(no subject)
Aug. 9th, 2009 03:11 am![[personal profile]](https://www.dreamwidth.org/img/silk/identity/user.png)
.
A few weeks ago, I got into watching this program on A&E called Obsessed. Each week was an hour long episode that usually focused on two different people with a variety of OCD symptoms. Some episodes showed germaphobes, one had a woman who was obsessed with/held a phobia of death, some dealt with hoarding. In each show, the afflicted individuals work with a therapist to get over their disorders. Pretty straight forward stuff. One episode, the one I got excited over when I heard about it, was one dealing with a man with trichotillomania.
Beyond the fact that it was acting a man with trich (which is unusual enough), but it was a major channel paying attention to a disorder that gets next to no public attention, so I was pretty psyched to hear about.
While watching it, I realized my hands were getting twitchy and I was practically almost overrun with the compulsion to pull my hair out.
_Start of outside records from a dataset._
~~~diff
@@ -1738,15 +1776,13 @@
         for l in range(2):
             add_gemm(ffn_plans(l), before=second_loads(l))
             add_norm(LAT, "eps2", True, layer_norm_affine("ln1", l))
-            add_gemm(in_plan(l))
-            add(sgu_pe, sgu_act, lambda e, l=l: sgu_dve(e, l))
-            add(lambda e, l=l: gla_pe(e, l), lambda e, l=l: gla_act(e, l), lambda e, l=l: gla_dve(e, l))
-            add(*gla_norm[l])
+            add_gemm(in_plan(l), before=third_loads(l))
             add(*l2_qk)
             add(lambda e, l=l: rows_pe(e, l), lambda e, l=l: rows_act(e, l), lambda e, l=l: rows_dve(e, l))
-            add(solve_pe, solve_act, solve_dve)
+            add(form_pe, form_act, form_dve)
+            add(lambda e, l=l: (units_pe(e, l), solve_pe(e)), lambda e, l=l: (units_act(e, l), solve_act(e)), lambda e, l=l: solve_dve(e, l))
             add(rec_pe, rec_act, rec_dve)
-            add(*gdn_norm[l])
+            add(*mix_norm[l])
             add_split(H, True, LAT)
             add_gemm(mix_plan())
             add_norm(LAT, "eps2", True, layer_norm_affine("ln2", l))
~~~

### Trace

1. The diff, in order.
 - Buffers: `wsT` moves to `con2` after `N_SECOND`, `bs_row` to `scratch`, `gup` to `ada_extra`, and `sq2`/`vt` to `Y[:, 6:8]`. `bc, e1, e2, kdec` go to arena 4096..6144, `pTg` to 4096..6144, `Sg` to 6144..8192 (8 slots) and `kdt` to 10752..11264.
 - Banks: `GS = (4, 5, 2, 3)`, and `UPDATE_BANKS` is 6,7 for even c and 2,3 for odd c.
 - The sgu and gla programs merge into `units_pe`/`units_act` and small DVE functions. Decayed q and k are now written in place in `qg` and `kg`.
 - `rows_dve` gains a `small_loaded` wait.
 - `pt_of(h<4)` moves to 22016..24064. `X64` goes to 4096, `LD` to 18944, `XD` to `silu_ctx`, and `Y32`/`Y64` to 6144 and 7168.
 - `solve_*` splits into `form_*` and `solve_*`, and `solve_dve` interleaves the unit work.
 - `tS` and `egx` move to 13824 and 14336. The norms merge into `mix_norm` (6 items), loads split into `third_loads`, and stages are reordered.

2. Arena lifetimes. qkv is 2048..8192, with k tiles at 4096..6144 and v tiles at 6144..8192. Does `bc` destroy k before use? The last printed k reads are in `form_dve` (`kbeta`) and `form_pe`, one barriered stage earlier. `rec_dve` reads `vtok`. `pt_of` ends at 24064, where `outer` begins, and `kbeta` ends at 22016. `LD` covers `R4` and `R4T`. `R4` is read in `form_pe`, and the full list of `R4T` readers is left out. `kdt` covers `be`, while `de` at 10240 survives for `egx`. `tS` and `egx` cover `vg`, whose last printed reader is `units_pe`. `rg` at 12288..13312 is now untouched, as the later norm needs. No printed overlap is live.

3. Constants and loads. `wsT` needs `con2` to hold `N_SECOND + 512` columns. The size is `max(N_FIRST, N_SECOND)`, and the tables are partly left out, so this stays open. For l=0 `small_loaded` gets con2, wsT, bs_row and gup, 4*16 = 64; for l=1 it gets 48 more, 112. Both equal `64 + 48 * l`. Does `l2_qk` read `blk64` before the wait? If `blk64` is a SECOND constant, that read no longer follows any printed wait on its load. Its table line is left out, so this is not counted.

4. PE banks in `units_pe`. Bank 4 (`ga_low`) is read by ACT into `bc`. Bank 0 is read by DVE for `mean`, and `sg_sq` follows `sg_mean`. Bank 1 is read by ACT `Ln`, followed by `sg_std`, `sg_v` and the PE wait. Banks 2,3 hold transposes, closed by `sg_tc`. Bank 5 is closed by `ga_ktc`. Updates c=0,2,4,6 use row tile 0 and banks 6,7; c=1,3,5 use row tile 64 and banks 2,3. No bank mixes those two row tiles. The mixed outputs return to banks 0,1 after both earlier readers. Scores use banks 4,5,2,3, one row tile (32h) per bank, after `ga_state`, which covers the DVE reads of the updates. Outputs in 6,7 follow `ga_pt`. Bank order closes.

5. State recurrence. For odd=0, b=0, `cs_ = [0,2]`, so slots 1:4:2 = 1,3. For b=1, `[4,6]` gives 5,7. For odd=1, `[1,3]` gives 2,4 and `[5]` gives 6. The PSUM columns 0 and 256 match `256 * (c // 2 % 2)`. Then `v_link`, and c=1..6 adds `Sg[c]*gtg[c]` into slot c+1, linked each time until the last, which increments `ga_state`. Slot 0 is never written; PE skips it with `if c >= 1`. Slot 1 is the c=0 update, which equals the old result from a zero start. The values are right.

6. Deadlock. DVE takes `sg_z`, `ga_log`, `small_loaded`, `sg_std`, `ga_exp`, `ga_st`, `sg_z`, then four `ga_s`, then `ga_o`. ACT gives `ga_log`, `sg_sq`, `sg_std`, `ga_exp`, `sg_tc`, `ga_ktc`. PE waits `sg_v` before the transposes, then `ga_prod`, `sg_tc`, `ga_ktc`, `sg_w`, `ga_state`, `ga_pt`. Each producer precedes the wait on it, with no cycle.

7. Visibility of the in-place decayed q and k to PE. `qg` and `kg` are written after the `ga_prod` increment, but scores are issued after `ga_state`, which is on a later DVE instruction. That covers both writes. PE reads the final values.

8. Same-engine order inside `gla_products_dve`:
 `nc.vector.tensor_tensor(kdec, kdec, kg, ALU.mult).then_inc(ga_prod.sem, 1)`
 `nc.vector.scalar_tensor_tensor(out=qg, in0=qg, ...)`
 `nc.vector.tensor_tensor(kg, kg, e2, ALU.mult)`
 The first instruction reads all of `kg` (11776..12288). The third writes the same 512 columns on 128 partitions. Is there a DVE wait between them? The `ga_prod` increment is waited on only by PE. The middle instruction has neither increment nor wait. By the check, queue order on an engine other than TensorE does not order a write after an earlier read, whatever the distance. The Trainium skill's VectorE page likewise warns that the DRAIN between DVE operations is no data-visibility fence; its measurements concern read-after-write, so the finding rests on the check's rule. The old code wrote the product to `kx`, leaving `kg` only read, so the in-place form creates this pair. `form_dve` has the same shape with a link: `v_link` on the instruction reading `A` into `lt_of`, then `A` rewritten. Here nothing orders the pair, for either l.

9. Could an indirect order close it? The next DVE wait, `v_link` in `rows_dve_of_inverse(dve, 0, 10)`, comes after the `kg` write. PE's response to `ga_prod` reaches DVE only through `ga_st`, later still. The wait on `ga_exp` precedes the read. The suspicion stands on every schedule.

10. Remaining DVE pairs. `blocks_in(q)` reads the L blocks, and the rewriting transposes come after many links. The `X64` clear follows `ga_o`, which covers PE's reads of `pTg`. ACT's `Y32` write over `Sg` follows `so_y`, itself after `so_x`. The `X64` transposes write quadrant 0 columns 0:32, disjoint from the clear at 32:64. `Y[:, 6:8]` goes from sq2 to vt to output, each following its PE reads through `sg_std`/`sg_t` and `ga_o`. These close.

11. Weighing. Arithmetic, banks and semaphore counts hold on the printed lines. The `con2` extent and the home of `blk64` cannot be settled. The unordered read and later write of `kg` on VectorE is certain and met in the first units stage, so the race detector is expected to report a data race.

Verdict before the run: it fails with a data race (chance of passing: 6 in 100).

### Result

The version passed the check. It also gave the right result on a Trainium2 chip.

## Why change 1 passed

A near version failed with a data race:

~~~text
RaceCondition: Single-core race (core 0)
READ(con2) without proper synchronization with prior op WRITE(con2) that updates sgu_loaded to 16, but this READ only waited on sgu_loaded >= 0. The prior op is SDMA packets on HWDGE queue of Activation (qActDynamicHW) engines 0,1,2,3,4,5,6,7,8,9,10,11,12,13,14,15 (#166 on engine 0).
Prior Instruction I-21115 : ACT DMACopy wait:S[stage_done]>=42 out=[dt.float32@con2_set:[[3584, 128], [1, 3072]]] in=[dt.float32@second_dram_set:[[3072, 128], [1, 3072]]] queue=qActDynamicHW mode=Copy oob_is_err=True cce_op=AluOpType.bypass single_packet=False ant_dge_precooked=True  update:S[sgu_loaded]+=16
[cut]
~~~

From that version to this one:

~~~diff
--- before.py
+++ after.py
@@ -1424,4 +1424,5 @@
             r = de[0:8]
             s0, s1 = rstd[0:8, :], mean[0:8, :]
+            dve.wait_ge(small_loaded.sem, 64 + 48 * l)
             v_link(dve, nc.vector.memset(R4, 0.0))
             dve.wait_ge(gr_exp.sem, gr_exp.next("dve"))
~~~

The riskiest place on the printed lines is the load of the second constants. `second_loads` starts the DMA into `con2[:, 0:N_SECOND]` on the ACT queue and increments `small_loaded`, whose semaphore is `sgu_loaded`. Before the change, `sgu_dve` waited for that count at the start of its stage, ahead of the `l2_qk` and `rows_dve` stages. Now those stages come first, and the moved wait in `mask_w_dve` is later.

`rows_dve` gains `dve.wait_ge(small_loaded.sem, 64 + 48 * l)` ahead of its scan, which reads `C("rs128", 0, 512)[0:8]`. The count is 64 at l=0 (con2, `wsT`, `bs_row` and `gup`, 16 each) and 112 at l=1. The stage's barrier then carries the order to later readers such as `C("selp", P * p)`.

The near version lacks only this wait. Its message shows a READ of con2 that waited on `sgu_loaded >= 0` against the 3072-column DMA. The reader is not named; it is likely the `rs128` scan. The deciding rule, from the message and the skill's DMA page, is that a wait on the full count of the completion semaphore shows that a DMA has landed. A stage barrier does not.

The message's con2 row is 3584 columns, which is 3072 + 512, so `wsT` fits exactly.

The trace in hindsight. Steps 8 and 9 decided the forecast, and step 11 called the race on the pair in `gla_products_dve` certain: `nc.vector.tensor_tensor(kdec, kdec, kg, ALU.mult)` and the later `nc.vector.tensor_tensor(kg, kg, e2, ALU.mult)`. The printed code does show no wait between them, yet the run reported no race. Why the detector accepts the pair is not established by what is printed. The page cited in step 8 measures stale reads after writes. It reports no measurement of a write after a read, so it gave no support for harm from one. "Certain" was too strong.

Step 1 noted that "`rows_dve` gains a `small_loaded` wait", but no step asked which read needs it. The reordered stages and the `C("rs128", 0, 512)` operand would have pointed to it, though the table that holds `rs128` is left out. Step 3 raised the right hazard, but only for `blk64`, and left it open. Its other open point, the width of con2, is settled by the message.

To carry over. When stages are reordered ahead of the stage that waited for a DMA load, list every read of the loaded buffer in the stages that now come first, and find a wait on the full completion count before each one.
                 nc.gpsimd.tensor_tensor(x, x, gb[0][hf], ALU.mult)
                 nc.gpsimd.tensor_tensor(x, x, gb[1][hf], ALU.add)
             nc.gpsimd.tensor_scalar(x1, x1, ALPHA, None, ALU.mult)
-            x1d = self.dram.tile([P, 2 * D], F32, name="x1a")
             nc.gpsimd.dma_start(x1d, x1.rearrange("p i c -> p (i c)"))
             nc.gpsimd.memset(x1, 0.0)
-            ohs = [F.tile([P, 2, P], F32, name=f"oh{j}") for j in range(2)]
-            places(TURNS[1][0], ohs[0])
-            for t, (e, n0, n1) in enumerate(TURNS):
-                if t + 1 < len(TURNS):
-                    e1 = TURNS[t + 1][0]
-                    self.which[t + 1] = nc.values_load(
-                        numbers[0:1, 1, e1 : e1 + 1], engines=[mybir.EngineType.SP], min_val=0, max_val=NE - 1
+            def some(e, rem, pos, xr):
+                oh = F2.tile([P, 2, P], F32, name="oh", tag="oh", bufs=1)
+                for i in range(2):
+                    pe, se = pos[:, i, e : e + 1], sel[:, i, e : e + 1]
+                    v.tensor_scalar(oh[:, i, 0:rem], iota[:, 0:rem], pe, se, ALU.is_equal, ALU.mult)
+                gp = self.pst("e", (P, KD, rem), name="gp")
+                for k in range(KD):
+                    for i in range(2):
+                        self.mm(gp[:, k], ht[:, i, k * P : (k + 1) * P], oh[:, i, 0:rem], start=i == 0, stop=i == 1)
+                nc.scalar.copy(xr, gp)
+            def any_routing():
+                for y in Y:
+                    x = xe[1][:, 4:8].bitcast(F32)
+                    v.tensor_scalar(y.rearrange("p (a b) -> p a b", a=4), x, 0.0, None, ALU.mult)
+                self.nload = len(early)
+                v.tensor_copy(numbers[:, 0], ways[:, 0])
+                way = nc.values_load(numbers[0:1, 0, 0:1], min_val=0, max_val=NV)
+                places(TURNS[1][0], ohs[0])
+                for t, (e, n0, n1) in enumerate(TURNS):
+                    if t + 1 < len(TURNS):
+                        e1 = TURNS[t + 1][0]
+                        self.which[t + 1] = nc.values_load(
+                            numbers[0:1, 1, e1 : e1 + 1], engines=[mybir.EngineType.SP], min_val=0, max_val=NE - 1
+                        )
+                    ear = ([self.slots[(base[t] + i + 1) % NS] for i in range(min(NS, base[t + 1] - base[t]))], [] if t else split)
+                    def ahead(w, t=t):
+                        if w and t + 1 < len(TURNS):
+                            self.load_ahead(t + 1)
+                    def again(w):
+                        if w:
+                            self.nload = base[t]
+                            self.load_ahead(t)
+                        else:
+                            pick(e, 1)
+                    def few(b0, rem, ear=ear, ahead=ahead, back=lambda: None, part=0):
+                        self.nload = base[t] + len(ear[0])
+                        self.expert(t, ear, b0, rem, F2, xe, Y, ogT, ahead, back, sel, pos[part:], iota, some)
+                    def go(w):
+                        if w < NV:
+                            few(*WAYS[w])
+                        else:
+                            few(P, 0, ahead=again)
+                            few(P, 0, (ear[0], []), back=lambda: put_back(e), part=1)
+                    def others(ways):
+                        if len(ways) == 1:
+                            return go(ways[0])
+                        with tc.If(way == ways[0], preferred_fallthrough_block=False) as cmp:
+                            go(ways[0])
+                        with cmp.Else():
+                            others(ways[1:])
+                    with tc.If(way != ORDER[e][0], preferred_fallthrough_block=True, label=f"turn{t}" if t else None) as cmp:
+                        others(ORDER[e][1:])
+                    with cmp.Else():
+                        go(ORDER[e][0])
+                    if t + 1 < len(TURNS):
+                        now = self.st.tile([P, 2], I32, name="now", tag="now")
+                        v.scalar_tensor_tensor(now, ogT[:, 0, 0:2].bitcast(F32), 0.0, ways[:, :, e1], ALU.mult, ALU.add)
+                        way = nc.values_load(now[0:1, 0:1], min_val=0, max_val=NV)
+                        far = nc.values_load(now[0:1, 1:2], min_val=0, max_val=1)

Normally, I don't realize when I'm getting ready to do it, or even when I'm in the midst of it. I've lived with this disorder for so long (had it since I was about seven or eight and it's easily the "eldest" of my issues), I've grown so used to the feelings preceding the compulsion, that I barely recognize it anymore.
And this is something I've noticed with me before. Any time I've joined one of the trich support groups online and read the stories of others, I've always felt the compulsion even more than I normally do. So now, I just stay away from them.
I've been studying my state-of-mental a lot lately, in general, in an effort to deduce if I really need some type of medical attention. For a number of reasons, I've never gone through any type of treatment or medical supervision for any of my disorders; I've only been diagnosed. In my adult years, I've always had enough marbles to feel comfortable working and living unmedicated. Meds scare me, so I figure if I can get by without them- so much the better.
But, as I get older, I've been noticing that my illness has changed in small ways and even continues to change. I've developed new small compulsions, a handful in the past year alone, and some older ones have lessened in intensity.
For instance, I now have to push in the deadbolt on our apartment door as I leave. I will wait for people to file out in front of me so I can do it, or reach under the arm of who ever is holding the door open (usually the Engineer). I do this so I can hold a certainty of the door being locked. A few times, I've tried to ignore the desire to do this, but once I got in my car, I would get overwhelmed by anxiety and be convinced the door is still open and someone will go into the apartment and let the cats out and they'll get killed because they are old cats who rarely see outside and the people who went into the apartment will break and steal our stuff and...
Convinced and anxious enough to the point that I will come back inside, unlock the door, push the deadbolt three time, then close the door and leave.
Textures are getting worse for me, particularly with food. In general, most tactile sensations are getting worse. The list of things that freak me out to touch, taste, hear, see, and smell has gotten longer. I don't know what to make of that, other than a vague sense of being annoyed.
Insomnia/hypersomnia has gotten worse. No explanation needed with that.
None of the new ones are affecting my ability to live my life, but they are concerning nonetheless purely because they never existed before. I've never heard much about people experiencing this, hence- my concern.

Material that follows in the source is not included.